Osteoarthritis

General

Osteoarthritis, also called Degenerative Joint Disease, is the most common form of arthritis, affecting millions of people around the world. 14% of those over 25 years of age are afflicted, and 33.6% of those over 65. Often called wear-and-tear arthritis, osteoarthritis affects all aspects of a joint, including the protective hyaline cartilage on the ends of your bones, joint ligaments, and the bones themselves. When these structures wear down over time, pain is often the end result.

While osteoarthritis can damage any joint in your body, the disorder most commonly affects joints in your hands, neck, lower back, knees and hips. OA does not have the systemic symptoms that usually accompany Rheumatoid Arthritis, such as fatigue and a sudden onset of bilateral joint pain.
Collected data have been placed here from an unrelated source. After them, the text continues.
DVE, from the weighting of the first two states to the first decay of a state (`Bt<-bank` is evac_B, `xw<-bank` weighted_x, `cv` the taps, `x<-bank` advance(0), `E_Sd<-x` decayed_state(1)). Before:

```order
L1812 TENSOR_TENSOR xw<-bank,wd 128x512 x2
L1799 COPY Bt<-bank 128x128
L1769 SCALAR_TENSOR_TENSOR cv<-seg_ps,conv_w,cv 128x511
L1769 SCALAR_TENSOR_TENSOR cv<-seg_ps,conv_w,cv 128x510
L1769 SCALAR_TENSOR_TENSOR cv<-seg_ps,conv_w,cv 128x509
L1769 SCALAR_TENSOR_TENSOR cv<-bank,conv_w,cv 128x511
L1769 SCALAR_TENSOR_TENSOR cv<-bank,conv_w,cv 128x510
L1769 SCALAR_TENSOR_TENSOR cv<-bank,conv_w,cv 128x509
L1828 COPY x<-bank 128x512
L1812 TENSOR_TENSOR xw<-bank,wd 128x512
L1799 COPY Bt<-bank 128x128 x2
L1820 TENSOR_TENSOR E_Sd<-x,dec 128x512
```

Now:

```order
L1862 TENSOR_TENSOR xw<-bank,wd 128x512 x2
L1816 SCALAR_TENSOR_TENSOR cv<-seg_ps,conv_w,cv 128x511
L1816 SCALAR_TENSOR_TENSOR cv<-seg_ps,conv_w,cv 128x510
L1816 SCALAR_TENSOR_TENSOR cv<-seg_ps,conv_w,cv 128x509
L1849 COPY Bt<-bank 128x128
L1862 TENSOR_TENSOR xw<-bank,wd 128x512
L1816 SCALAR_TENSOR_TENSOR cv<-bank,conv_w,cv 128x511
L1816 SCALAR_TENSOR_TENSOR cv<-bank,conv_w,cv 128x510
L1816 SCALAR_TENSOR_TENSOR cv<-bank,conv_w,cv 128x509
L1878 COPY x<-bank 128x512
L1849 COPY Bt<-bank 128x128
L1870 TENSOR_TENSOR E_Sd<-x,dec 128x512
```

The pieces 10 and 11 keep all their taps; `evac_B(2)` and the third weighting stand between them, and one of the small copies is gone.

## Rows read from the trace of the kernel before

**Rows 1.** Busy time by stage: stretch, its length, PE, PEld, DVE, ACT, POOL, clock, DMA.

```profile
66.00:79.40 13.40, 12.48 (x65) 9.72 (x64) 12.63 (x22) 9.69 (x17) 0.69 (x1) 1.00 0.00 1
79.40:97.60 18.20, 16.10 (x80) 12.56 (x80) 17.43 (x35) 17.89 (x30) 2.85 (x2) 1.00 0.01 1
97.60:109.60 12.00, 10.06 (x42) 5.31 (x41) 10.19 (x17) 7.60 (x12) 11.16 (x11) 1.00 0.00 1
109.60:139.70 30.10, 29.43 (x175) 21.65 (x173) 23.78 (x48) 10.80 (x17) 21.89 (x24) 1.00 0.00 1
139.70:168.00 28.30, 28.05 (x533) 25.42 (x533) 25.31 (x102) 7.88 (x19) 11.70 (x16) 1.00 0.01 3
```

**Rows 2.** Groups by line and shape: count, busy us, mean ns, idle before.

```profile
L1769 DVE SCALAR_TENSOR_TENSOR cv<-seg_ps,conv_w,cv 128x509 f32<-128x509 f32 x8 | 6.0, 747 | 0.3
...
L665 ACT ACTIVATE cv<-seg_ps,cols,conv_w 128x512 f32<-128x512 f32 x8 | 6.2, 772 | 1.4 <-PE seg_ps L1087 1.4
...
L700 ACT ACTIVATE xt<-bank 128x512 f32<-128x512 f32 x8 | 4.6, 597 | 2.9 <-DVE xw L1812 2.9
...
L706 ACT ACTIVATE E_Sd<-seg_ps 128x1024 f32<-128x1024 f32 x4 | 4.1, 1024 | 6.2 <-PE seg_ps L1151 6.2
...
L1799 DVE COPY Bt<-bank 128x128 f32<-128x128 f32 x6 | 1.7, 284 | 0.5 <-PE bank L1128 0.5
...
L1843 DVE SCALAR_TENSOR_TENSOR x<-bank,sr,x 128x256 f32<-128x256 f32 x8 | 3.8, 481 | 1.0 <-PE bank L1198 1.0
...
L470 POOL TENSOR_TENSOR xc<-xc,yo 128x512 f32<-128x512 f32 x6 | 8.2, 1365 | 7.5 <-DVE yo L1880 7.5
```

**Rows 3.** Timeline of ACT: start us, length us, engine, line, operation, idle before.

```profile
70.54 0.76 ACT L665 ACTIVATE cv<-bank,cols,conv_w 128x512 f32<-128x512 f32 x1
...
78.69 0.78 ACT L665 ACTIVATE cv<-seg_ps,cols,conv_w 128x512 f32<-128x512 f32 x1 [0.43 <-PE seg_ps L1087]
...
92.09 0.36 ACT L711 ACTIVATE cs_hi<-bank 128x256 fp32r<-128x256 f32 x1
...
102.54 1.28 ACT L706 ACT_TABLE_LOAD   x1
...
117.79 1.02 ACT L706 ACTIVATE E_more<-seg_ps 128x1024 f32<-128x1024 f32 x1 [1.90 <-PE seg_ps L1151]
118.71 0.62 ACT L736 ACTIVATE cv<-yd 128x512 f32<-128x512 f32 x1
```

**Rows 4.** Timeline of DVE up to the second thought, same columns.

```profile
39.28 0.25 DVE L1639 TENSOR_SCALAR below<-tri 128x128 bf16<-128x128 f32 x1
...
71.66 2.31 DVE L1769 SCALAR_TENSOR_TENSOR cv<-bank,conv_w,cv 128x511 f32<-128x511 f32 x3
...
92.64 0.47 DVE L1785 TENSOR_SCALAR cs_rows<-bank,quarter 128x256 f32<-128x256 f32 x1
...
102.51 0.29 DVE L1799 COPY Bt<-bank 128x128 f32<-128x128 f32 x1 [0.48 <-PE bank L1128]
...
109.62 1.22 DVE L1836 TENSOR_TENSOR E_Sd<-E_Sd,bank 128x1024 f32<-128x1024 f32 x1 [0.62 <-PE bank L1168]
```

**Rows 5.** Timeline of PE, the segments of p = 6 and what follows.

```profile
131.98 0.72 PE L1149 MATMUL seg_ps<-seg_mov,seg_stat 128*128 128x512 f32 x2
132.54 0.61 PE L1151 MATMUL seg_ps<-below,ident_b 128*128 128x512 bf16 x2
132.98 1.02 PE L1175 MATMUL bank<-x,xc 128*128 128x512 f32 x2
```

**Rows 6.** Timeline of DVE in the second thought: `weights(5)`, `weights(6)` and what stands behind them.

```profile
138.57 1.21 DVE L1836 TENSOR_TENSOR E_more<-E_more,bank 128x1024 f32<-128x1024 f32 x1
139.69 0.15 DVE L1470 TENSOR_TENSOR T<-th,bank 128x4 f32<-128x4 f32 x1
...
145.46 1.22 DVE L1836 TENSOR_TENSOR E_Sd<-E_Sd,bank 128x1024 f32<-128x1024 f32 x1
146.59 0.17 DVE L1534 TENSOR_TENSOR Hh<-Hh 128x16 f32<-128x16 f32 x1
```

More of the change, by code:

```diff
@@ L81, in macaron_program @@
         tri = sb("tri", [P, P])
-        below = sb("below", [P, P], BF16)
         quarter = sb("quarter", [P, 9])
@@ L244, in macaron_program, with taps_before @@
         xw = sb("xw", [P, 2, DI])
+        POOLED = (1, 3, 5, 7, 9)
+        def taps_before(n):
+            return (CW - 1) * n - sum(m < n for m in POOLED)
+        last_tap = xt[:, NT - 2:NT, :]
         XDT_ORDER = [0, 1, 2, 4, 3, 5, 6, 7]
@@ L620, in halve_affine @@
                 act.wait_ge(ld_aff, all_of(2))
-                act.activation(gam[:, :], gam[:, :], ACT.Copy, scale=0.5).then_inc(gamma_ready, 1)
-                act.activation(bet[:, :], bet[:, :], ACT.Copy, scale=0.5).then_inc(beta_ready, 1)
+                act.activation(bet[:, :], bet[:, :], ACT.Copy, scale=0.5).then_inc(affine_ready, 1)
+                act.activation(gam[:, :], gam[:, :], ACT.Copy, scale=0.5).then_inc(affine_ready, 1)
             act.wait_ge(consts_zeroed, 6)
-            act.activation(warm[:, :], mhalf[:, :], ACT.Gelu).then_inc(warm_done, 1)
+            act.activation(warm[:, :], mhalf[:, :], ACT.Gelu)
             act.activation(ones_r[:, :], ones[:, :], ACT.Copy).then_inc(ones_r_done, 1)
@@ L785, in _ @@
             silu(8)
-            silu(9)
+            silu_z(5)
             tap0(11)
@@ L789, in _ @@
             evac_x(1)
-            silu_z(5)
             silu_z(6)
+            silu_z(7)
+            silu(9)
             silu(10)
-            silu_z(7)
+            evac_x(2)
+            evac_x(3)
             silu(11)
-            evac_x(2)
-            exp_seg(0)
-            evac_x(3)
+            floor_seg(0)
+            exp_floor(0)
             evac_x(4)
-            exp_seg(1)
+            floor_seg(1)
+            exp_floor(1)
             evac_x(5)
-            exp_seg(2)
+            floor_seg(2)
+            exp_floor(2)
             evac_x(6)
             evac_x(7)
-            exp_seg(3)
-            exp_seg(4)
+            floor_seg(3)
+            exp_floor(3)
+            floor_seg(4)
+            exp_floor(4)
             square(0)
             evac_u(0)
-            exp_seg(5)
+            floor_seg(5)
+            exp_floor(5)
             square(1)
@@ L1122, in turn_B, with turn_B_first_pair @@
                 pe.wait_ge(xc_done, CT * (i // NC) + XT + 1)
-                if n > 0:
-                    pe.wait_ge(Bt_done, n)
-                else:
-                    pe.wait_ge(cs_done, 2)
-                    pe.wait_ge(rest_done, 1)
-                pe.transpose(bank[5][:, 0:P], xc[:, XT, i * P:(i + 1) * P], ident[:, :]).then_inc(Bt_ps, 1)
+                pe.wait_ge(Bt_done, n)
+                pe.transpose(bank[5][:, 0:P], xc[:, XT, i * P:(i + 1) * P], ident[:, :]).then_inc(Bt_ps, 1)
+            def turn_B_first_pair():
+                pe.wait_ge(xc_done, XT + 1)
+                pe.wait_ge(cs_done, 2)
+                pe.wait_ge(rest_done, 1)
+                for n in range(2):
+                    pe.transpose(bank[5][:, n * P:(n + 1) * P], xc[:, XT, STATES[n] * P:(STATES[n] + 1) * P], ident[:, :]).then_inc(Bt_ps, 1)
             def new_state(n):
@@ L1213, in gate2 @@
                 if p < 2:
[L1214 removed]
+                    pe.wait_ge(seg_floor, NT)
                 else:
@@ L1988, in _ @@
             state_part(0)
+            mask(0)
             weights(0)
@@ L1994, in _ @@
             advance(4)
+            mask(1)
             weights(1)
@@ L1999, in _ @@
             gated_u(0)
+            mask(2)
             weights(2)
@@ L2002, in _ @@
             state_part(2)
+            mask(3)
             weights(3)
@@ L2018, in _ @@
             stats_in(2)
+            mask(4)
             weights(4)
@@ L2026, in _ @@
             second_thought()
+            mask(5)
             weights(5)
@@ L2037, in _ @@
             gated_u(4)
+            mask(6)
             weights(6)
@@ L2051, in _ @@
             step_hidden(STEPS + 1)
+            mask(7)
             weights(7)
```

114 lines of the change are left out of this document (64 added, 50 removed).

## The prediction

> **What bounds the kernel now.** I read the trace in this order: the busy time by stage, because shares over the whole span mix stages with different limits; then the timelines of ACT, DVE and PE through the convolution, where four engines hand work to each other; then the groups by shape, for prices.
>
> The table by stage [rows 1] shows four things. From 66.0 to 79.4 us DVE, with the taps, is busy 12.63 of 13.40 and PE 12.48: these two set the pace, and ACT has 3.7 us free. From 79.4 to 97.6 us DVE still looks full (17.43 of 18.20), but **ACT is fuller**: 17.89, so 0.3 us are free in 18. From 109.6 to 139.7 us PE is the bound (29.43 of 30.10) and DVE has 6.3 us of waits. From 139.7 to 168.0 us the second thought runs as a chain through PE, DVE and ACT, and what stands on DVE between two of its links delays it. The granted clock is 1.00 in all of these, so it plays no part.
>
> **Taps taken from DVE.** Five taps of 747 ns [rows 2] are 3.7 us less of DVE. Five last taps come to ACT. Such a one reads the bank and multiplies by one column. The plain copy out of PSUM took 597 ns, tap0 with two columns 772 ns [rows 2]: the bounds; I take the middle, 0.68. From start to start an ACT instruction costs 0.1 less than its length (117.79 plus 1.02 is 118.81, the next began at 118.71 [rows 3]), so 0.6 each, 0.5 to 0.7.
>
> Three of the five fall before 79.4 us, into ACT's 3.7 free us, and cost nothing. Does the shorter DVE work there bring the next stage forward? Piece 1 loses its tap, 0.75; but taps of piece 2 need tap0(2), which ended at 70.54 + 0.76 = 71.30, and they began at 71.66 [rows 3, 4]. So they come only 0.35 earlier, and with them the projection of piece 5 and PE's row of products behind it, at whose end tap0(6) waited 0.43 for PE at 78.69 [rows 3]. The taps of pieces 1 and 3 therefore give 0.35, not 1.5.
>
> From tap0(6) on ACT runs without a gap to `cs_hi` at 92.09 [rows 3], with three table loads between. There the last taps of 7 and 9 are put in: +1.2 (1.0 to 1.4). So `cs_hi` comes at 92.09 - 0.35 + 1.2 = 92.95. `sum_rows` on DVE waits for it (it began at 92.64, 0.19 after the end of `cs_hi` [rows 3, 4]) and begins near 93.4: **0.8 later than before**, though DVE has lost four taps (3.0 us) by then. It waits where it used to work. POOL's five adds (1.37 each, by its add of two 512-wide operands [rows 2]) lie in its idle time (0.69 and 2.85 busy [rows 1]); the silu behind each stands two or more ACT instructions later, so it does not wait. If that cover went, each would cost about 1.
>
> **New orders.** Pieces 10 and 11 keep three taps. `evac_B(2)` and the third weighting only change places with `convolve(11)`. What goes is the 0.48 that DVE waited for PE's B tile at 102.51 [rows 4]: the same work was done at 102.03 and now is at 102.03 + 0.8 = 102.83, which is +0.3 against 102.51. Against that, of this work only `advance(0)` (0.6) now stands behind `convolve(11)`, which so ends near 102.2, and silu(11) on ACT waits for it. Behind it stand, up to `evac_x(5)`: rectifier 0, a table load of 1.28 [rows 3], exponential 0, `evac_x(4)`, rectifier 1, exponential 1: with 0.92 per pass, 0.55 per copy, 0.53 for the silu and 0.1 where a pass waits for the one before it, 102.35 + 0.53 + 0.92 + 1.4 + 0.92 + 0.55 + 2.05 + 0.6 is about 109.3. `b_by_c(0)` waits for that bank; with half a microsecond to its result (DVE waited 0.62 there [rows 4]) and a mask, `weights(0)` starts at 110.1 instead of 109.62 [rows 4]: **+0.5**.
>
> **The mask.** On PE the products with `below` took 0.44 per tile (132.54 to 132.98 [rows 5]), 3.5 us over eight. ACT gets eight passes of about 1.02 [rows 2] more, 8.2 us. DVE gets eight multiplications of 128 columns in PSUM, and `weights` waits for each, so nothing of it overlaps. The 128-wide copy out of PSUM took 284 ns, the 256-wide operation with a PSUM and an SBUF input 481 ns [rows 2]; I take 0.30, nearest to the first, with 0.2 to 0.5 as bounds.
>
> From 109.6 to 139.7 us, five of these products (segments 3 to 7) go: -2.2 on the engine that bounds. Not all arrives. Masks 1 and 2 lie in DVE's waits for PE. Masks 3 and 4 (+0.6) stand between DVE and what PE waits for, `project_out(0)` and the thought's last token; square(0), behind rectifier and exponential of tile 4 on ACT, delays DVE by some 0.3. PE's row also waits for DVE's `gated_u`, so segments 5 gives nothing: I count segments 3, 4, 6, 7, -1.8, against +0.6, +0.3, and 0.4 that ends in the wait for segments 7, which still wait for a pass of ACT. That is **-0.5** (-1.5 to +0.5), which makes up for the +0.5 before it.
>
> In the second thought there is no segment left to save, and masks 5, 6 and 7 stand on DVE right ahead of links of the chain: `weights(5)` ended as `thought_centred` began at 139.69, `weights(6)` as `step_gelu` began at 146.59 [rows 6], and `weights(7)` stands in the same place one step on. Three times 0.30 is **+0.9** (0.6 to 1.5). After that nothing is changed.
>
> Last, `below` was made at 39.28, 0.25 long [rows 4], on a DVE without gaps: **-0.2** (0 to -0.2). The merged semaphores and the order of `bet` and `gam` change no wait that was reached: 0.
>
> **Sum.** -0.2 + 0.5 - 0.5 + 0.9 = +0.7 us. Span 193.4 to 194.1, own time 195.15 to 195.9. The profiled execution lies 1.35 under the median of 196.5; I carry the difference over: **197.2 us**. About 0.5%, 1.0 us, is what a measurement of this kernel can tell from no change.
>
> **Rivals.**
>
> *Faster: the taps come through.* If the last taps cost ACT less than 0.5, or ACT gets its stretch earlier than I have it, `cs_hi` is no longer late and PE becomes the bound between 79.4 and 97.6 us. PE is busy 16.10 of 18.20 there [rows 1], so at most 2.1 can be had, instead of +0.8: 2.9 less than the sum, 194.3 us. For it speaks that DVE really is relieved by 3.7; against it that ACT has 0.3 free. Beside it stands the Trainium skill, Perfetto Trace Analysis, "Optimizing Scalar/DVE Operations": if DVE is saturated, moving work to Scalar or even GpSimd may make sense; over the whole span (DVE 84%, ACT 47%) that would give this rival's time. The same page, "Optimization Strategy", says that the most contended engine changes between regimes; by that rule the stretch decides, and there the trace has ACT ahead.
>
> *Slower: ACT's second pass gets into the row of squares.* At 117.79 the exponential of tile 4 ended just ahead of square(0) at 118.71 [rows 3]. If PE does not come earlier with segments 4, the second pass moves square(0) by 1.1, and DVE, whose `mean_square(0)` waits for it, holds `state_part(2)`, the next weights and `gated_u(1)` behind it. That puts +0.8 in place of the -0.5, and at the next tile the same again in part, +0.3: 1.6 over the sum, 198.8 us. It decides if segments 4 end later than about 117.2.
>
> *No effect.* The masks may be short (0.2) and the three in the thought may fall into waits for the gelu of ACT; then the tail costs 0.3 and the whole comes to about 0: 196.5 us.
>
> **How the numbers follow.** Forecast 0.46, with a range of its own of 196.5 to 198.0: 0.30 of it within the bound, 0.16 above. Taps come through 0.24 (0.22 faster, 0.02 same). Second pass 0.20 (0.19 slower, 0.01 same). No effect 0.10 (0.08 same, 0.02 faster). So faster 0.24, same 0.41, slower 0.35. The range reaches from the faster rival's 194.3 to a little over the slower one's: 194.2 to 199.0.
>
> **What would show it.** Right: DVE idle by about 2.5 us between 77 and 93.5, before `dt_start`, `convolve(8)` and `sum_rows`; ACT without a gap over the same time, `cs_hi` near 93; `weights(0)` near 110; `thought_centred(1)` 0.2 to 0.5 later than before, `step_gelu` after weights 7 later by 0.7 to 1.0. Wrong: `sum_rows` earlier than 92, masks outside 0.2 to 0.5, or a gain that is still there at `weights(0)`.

Osteoarthritis gradually worsens with time, and no cure exists. But osteoarthritis treatments can slow the progression of the disease, relieve pain, improve joint function and most importantly improve quality of life. Pain from OA is one of the most common causes that prompt patients seek care at a Novocur facility.

Symptoms

The pain from OA generally begins slowly and worsens over time.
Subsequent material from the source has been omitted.